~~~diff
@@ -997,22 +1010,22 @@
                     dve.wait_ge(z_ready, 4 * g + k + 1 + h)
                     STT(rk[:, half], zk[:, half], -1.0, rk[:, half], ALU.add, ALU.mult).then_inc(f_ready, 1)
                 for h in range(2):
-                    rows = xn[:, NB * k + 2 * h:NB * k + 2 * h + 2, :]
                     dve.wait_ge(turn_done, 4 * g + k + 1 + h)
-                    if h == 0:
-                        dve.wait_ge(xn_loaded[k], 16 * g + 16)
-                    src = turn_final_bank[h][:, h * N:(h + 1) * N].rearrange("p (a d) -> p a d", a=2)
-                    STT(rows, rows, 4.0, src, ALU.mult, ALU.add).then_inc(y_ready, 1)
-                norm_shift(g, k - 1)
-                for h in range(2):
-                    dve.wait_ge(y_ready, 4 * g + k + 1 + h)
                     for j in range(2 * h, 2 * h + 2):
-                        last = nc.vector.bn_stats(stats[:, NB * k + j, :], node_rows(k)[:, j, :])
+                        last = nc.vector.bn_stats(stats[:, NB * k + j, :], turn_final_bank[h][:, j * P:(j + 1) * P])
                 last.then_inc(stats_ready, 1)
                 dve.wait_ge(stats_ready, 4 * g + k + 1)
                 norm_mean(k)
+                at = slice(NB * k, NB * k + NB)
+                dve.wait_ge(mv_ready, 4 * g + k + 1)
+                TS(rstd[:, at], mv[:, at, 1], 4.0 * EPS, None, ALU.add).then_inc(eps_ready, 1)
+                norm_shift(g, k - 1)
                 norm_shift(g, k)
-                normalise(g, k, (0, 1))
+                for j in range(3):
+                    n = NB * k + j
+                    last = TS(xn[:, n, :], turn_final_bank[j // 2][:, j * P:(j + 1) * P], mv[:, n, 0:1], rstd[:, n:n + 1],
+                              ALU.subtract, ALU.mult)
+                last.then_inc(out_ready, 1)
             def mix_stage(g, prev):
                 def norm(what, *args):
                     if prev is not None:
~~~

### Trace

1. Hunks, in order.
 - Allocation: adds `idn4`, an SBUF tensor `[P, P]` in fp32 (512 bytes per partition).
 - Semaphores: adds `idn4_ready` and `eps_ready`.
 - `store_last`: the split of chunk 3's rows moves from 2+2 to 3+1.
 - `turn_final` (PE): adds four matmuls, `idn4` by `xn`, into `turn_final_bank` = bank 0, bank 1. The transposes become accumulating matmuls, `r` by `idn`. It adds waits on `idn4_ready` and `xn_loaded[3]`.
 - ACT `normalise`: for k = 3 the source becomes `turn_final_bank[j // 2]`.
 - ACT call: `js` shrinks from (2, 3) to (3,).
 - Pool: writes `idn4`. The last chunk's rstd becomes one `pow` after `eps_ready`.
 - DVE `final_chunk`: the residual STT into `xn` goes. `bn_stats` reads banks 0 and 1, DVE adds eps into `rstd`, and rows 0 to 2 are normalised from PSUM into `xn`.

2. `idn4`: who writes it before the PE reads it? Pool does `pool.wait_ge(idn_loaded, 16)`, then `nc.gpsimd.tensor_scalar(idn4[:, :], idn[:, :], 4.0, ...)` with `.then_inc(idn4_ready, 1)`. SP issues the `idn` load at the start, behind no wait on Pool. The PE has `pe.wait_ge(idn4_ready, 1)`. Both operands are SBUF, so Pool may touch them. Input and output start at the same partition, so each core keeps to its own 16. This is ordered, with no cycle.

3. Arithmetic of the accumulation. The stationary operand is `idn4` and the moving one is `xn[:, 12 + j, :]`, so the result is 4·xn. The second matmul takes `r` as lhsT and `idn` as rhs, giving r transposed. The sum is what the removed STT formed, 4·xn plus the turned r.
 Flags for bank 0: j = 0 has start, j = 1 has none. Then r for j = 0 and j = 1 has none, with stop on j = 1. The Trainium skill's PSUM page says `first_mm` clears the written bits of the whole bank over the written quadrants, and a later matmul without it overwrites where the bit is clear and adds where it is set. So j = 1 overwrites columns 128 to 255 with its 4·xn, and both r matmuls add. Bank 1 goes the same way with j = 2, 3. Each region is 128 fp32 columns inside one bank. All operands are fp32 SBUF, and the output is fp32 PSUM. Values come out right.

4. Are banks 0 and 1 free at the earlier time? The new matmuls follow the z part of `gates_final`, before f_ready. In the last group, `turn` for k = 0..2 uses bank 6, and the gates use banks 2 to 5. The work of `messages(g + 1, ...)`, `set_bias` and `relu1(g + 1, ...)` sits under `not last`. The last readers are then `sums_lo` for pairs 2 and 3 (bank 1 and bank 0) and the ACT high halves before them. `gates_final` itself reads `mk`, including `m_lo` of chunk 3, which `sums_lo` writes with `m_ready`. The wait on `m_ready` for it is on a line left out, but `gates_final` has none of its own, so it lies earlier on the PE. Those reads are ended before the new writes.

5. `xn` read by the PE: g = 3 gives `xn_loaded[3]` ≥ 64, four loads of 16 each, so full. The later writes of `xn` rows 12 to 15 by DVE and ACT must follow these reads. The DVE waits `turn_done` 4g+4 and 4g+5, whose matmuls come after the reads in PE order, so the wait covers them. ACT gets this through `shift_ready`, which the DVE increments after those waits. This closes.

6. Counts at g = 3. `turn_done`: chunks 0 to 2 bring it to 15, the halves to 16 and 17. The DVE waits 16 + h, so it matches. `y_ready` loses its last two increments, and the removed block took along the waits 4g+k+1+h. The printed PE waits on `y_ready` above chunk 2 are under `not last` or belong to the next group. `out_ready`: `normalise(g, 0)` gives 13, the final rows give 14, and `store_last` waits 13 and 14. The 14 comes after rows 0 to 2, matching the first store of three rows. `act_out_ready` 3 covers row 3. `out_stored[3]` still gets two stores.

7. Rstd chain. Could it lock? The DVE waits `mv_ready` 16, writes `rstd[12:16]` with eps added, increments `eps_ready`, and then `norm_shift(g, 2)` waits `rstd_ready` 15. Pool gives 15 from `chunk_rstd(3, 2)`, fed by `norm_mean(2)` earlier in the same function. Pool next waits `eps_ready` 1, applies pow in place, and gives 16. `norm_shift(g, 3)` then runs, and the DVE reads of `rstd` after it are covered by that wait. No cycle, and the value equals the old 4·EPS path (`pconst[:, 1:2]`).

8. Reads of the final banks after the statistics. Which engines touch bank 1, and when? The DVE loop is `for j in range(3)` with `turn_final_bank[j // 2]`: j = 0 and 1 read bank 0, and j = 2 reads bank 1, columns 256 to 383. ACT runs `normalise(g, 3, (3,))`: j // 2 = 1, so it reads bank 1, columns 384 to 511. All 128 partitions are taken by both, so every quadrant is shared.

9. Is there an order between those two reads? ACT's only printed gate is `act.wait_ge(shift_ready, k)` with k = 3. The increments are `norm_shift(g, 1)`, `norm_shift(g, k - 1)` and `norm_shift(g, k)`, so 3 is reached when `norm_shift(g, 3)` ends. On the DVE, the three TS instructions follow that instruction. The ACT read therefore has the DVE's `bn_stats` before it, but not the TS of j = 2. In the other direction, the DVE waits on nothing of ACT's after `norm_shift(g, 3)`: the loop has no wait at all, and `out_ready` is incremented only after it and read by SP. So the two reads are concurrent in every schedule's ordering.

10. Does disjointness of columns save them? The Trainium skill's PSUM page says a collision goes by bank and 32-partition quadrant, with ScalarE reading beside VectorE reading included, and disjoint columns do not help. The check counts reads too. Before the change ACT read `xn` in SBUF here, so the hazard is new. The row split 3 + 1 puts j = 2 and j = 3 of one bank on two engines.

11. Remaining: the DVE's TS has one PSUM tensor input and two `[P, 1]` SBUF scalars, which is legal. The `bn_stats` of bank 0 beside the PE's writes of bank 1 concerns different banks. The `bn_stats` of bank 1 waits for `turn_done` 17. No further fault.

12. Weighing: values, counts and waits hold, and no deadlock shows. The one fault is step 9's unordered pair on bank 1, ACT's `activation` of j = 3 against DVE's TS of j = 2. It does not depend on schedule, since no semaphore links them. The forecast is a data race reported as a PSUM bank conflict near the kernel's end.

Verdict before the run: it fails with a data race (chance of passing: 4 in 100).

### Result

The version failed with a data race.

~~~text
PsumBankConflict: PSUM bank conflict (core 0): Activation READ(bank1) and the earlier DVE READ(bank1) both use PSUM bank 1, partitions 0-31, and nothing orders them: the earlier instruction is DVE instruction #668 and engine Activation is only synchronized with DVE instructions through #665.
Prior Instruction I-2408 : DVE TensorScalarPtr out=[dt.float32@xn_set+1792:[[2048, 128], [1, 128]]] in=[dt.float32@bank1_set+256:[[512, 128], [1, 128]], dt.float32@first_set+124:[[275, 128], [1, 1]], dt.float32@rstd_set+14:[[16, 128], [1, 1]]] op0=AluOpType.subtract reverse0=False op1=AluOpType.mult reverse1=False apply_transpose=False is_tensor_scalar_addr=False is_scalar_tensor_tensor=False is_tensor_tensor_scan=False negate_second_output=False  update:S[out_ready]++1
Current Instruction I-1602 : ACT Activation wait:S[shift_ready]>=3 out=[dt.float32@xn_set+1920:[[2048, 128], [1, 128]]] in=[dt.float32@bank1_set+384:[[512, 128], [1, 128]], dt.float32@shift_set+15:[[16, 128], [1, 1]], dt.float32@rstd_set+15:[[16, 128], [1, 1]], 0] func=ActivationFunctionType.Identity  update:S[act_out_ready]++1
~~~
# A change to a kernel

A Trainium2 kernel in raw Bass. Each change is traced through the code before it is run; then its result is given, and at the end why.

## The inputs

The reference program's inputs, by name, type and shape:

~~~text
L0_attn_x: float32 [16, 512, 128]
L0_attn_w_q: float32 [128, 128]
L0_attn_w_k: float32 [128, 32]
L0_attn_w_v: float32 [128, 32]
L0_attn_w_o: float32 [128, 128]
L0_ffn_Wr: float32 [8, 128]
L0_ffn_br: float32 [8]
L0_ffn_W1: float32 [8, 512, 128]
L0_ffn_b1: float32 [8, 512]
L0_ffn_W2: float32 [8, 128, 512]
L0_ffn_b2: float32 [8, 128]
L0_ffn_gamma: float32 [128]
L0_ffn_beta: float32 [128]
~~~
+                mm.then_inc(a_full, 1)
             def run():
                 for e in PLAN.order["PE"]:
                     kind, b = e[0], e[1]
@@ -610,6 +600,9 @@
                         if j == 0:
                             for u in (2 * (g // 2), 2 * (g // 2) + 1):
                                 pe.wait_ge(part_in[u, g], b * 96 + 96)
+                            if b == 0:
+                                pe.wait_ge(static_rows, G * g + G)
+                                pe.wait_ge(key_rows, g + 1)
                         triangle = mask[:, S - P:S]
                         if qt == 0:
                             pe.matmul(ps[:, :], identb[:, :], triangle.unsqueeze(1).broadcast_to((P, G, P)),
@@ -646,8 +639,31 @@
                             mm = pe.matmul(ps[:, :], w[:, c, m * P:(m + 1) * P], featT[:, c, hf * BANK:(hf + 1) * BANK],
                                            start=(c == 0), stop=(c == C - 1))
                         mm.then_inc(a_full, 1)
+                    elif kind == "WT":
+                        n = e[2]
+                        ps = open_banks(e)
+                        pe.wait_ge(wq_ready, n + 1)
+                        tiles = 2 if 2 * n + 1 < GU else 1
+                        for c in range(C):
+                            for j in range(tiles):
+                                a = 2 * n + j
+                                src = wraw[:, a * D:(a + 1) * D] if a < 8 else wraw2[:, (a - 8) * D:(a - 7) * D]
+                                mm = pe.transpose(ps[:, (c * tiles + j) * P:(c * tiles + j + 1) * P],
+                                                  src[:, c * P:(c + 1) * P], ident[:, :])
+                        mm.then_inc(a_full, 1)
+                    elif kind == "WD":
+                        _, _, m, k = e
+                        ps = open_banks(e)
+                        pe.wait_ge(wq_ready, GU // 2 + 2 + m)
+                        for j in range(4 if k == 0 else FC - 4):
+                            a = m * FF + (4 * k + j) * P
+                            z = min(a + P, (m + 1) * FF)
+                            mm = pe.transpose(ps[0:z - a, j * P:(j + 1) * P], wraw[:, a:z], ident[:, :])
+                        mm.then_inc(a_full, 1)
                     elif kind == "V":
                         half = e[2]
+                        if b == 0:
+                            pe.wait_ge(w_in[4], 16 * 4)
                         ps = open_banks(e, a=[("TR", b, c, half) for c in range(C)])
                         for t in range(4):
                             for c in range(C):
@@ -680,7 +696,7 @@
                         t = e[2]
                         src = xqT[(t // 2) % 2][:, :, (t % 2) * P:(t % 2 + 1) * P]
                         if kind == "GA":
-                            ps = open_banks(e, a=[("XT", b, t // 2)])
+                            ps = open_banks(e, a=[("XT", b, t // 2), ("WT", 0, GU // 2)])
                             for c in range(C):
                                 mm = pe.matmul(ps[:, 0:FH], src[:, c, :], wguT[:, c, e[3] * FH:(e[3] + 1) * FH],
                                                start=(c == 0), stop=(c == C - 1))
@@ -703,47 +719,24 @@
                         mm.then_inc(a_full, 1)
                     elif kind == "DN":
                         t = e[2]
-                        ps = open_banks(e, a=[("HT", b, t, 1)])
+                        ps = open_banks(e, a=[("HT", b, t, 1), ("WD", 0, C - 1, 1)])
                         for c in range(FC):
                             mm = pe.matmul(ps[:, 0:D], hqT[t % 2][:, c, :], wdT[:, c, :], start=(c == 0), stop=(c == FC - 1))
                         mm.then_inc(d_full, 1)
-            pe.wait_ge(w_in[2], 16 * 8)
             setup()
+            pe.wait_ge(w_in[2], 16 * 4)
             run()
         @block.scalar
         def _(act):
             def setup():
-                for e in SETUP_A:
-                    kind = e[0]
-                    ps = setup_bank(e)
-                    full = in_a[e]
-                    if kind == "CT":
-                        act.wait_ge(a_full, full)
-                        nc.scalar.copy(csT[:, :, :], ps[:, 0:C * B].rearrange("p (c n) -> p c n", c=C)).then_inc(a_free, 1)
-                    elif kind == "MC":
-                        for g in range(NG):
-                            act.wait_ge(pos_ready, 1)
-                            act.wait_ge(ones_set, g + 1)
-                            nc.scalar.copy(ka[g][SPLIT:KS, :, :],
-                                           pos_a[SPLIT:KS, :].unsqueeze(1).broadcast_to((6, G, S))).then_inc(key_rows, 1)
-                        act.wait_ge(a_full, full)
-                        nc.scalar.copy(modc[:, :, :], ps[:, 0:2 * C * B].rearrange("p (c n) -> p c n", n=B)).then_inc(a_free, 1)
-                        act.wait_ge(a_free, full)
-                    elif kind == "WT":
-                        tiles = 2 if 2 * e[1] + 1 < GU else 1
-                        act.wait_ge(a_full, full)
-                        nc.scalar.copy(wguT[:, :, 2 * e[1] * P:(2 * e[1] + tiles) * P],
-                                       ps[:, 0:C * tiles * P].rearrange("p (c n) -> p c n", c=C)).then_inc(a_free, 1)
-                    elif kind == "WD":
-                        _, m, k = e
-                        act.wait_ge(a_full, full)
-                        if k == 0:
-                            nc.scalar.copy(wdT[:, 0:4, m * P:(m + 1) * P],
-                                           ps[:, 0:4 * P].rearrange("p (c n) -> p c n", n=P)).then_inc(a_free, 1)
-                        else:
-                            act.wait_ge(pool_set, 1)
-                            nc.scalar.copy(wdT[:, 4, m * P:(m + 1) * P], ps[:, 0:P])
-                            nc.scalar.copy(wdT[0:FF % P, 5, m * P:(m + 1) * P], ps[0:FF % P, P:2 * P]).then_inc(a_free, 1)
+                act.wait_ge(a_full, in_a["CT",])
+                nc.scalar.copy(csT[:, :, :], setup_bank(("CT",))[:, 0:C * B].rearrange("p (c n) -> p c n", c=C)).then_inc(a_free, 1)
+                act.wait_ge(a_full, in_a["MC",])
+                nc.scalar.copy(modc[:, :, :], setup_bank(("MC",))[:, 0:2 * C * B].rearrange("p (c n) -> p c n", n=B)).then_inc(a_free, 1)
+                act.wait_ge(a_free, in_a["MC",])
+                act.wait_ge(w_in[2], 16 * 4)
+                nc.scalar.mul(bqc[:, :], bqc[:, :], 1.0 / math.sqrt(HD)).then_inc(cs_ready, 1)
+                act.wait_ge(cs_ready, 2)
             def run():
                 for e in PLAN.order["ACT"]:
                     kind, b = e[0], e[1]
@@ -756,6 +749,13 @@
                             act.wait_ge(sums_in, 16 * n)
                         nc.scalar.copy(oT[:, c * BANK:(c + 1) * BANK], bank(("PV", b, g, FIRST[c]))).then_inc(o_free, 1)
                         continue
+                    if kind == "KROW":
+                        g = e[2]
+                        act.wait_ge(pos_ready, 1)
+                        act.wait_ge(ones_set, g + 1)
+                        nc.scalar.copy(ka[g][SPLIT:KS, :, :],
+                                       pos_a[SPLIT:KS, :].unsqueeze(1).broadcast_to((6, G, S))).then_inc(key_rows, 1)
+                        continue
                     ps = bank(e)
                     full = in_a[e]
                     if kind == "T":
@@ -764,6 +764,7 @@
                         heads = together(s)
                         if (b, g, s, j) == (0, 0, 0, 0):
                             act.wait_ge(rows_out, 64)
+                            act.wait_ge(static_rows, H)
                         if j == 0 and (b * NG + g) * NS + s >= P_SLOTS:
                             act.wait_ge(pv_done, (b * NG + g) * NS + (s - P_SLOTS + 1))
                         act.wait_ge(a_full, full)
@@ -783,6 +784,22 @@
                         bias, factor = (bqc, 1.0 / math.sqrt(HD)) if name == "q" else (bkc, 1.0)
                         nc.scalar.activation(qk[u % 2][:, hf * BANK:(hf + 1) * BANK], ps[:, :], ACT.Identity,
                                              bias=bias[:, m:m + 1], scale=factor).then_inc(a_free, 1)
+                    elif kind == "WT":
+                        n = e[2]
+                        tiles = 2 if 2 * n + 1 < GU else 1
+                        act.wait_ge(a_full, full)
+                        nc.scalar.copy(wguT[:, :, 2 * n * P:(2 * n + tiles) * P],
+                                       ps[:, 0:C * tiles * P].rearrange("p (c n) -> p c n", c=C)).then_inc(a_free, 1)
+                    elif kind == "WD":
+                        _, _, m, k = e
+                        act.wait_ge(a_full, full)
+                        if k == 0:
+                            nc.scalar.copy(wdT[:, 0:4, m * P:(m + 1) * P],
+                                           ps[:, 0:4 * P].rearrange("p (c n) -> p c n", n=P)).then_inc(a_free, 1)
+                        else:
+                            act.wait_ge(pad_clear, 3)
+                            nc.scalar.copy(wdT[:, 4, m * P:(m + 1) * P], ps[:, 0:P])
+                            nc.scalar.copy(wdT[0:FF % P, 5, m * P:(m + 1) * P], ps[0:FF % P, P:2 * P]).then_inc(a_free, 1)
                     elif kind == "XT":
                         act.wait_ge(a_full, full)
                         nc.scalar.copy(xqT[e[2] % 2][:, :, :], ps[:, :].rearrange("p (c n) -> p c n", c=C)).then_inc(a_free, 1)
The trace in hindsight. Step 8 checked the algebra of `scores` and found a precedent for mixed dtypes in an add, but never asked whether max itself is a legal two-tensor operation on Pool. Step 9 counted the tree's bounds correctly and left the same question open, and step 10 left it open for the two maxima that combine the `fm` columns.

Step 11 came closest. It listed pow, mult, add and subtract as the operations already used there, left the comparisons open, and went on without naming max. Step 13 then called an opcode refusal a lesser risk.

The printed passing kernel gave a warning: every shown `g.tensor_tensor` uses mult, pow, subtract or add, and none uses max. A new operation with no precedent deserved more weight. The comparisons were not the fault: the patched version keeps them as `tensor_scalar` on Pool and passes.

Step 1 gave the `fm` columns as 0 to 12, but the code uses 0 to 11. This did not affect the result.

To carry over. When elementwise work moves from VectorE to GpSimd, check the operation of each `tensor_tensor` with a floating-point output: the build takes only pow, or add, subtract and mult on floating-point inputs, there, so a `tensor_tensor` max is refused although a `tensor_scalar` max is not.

________________________

* TASK OBJECTIVE
All lines in the data above from the one with "9. Is there" through the one with "The version failed with a data race." must be repeated exactly, and no others.

* WRITTEN REPLY
9. Is there an order between those two reads? ACT's only printed gate is `act.wait_ge(shift_ready, k)` with k = 3. The increments are `norm_shift(g, 1)`, `norm_shift(g, k - 1)` and `norm_shift(g, k)`, so 3 is reached when `norm_shift(g, 3)` ends. On the DVE, the three TS instructions follow that instruction. The ACT read therefore has the DVE's `bn_stats` before it, but not the TS of j = 2. In the other direction, the DVE waits on nothing of ACT's after `norm_shift(g, 3)`: the loop has no wait at all, and `out_ready` is incremented only after it and read by SP. So the two reads are concurrent in every schedule's ordering.

10. Does disjointness of columns save them? The Trainium skill's PSUM page says a collision goes by bank and 32-partition quadrant, with ScalarE reading beside VectorE reading included, and disjoint columns do not help. The check counts reads too. Before the change ACT read `xn` in SBUF here, so the hazard is new. The row split 3 + 1 puts j = 2 and j = 3 of one bank on two engines.

11. Remaining: the DVE's TS has one PSUM tensor input and two `[P, 1]` SBUF scalars, which is legal. The `bn_stats` of bank 0 beside the PE's writes of bank 1 concerns different banks. The `bn_stats` of bank 1 waits for `turn_done` 17. No further fault.

12. Weighing: values, counts and waits hold, and no deadlock shows. The one fault is step 9's unordered pair on bank 1, ACT's `activation` of j = 3 against DVE's TS of j = 2. It does not depend on schedule, since no semaphore links them. The forecast is a data race reported as a PSUM bank conflict near the kernel's end.

Verdict before the run: it fails with a data race (chance of passing: 4 in 100).

### Result

The version failed with a data race.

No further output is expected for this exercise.